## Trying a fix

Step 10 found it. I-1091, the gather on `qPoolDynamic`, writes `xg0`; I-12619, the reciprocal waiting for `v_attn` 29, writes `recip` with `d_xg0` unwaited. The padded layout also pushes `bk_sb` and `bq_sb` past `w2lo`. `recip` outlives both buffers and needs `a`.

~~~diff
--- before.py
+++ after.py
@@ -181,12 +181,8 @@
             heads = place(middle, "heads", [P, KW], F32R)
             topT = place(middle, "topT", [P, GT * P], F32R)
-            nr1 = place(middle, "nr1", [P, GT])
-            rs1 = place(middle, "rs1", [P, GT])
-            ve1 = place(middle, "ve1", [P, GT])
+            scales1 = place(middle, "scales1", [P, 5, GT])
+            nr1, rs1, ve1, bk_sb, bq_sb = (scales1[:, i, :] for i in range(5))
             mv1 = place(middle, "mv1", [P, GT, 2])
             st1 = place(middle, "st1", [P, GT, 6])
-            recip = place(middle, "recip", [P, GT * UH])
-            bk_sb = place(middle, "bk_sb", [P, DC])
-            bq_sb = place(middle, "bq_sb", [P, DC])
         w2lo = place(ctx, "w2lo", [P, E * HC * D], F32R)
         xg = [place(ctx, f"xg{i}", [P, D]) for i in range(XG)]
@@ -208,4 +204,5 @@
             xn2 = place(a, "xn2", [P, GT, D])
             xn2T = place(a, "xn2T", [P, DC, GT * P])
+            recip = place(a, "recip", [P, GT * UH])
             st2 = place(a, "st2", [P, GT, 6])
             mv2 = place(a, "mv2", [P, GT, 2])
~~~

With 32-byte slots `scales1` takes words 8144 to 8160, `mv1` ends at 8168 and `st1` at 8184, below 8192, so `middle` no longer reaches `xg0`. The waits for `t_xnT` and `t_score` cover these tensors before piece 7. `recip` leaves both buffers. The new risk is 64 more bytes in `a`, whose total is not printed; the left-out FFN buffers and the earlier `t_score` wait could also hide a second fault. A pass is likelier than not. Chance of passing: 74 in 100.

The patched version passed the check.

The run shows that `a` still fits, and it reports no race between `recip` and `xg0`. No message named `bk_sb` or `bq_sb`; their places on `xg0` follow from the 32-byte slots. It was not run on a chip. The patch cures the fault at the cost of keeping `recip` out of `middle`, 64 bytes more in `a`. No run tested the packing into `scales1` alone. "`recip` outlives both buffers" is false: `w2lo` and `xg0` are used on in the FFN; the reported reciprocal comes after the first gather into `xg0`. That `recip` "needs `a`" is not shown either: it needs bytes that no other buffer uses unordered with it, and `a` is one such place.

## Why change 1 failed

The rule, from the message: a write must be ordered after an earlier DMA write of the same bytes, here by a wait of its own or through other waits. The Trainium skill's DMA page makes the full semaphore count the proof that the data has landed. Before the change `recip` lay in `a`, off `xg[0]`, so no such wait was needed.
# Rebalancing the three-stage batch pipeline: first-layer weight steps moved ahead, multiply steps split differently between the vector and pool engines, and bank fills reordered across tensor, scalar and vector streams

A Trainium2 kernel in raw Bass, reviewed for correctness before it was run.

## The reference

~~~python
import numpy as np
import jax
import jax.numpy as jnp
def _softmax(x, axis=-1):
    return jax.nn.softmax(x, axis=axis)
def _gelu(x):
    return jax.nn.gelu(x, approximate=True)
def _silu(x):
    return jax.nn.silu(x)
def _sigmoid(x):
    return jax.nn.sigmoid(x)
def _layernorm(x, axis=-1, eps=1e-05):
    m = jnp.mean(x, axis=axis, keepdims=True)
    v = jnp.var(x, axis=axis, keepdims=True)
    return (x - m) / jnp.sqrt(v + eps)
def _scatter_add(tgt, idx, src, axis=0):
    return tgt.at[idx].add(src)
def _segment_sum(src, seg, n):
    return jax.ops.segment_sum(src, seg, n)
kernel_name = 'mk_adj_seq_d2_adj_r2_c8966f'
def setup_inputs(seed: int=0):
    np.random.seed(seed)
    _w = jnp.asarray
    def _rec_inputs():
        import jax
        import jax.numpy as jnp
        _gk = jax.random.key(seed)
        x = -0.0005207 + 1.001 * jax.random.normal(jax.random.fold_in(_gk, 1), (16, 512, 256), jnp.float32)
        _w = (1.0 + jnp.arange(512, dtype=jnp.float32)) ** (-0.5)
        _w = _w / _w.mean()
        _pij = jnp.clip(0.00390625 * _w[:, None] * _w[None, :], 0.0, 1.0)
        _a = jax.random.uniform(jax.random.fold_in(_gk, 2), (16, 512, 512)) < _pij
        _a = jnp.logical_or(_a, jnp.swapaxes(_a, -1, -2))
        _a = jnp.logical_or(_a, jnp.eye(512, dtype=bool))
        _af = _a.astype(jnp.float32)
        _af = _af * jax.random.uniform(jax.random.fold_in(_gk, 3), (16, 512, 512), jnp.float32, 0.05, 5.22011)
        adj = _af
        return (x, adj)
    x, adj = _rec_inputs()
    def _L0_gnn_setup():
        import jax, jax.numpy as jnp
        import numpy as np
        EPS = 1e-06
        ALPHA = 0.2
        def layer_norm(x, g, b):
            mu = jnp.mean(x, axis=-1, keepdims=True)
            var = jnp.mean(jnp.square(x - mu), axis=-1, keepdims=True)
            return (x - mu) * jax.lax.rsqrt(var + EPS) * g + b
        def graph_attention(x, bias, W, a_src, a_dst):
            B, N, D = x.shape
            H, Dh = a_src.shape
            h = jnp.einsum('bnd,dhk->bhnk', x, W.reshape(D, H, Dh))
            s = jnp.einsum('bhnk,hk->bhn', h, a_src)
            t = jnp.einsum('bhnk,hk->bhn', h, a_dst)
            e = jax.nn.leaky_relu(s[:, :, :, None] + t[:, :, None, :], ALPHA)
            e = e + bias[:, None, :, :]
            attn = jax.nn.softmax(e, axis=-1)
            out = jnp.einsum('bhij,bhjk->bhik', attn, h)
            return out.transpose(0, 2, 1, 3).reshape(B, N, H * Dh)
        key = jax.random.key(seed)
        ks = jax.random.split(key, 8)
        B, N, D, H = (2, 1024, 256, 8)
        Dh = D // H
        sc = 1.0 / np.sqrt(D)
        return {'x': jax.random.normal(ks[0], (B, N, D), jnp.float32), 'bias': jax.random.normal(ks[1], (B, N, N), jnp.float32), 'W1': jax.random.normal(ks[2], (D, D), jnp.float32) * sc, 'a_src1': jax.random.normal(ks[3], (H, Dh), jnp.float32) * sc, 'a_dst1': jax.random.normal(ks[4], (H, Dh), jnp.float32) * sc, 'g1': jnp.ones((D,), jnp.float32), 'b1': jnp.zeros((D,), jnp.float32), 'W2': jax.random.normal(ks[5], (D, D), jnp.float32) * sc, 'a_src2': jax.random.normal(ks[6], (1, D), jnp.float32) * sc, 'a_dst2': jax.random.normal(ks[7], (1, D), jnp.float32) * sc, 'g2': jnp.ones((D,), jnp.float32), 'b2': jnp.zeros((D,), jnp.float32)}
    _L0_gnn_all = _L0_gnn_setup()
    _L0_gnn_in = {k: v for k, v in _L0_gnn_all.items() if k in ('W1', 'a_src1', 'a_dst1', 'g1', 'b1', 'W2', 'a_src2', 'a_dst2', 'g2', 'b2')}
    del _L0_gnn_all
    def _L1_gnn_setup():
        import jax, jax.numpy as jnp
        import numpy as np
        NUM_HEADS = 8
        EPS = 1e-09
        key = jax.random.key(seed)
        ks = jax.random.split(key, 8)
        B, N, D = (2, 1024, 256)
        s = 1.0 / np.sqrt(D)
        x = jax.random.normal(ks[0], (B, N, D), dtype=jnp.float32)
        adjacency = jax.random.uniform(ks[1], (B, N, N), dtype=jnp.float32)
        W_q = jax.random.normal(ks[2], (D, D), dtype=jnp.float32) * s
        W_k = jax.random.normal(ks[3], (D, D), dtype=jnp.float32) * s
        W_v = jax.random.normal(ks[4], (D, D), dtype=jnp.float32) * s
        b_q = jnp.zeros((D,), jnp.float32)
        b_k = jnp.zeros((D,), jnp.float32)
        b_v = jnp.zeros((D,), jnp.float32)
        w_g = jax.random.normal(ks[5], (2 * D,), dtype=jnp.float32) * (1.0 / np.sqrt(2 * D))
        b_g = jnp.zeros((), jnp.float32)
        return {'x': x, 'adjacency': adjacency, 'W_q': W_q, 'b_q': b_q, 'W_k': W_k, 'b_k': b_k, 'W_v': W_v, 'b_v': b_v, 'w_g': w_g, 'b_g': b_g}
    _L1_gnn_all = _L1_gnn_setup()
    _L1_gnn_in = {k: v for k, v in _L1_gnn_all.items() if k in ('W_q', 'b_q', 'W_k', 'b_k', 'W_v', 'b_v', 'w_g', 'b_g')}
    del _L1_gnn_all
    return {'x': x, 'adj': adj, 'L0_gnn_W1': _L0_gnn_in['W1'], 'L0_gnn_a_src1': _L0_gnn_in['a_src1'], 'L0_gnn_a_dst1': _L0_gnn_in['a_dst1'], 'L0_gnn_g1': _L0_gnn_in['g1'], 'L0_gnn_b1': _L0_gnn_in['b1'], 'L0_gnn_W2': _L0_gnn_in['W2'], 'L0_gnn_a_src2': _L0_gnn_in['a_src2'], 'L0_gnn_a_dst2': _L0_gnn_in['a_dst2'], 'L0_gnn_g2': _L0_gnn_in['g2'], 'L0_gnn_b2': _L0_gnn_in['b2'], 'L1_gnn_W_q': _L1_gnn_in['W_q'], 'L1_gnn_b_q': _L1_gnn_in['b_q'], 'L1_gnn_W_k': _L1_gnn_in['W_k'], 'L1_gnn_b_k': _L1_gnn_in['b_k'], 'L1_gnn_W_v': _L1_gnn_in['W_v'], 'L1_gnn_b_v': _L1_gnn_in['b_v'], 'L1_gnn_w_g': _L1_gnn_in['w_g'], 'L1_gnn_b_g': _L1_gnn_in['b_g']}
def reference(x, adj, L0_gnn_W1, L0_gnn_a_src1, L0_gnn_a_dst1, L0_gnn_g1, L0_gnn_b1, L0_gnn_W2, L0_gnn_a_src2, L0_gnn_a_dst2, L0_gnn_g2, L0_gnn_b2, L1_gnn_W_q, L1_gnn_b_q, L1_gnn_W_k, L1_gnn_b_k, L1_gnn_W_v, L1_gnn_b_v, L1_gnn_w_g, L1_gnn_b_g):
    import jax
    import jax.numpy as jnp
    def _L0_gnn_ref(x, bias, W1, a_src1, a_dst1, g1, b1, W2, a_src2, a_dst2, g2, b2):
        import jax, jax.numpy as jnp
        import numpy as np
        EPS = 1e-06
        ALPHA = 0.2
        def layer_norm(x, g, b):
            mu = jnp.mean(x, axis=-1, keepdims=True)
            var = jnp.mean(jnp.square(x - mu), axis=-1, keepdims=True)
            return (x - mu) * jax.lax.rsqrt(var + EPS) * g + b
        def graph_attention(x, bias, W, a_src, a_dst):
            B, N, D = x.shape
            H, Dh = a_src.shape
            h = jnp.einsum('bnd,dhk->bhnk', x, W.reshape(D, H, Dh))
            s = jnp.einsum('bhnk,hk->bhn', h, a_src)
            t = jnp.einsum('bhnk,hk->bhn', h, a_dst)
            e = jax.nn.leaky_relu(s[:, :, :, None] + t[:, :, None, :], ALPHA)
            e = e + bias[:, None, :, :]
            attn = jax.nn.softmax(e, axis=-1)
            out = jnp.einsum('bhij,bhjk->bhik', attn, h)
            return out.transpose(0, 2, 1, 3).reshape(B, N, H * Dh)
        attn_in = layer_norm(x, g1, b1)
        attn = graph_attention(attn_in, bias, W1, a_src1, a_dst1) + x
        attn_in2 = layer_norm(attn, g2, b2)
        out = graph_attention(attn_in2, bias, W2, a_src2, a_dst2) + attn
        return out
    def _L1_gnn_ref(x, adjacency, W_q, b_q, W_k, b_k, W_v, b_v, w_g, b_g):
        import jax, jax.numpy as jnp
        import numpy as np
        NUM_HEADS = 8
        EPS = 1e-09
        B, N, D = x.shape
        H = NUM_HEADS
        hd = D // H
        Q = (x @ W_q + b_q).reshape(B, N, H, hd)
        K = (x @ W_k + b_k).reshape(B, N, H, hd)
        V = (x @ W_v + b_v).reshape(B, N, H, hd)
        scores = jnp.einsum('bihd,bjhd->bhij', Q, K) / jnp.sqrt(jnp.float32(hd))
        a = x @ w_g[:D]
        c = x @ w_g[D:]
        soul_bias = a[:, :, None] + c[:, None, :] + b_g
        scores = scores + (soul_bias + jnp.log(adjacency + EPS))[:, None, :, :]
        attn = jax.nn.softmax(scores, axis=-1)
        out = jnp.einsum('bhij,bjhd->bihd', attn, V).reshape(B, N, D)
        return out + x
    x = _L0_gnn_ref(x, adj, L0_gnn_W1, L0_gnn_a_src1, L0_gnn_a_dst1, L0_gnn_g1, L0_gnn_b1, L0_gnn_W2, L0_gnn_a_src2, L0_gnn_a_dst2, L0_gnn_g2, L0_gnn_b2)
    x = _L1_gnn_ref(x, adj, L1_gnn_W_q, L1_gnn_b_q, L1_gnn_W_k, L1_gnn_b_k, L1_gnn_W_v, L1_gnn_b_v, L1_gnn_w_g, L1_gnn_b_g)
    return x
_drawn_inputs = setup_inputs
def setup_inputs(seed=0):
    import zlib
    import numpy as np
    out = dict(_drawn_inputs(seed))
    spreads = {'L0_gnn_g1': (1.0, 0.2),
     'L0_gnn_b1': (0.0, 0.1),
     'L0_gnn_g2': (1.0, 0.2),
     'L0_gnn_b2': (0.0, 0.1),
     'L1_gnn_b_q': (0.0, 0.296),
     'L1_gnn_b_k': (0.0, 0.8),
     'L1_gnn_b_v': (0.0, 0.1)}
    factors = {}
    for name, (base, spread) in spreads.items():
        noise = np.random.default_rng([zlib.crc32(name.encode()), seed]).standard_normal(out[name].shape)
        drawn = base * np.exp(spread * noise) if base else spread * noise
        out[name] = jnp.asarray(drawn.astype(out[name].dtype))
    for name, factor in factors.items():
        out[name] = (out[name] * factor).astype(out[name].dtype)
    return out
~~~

## Exercise details
Print exactly the lines above, between the one holding "out = dict(_drawn_inputs(seed))" and the one holding "out[name] = jnp.asarray(drawn.astype(out[name].dtype))", inclusive, and nothing besides.

## Result of the exercise
    out = dict(_drawn_inputs(seed))
    spreads = {'L0_gnn_g1': (1.0, 0.2),
     'L0_gnn_b1': (0.0, 0.1),
     'L0_gnn_g2': (1.0, 0.2),
     'L0_gnn_b2': (0.0, 0.1),
     'L1_gnn_b_q': (0.0, 0.296),
     'L1_gnn_b_k': (0.0, 0.8),
     'L1_gnn_b_v': (0.0, 0.1)}
    factors = {}
    for name, (base, spread) in spreads.items():
        noise = np.random.default_rng([zlib.crc32(name.encode()), seed]).standard_normal(out[name].shape)
        drawn = base * np.exp(spread * noise) if base else spread * noise
        out[name] = jnp.asarray(drawn.astype(out[name].dtype))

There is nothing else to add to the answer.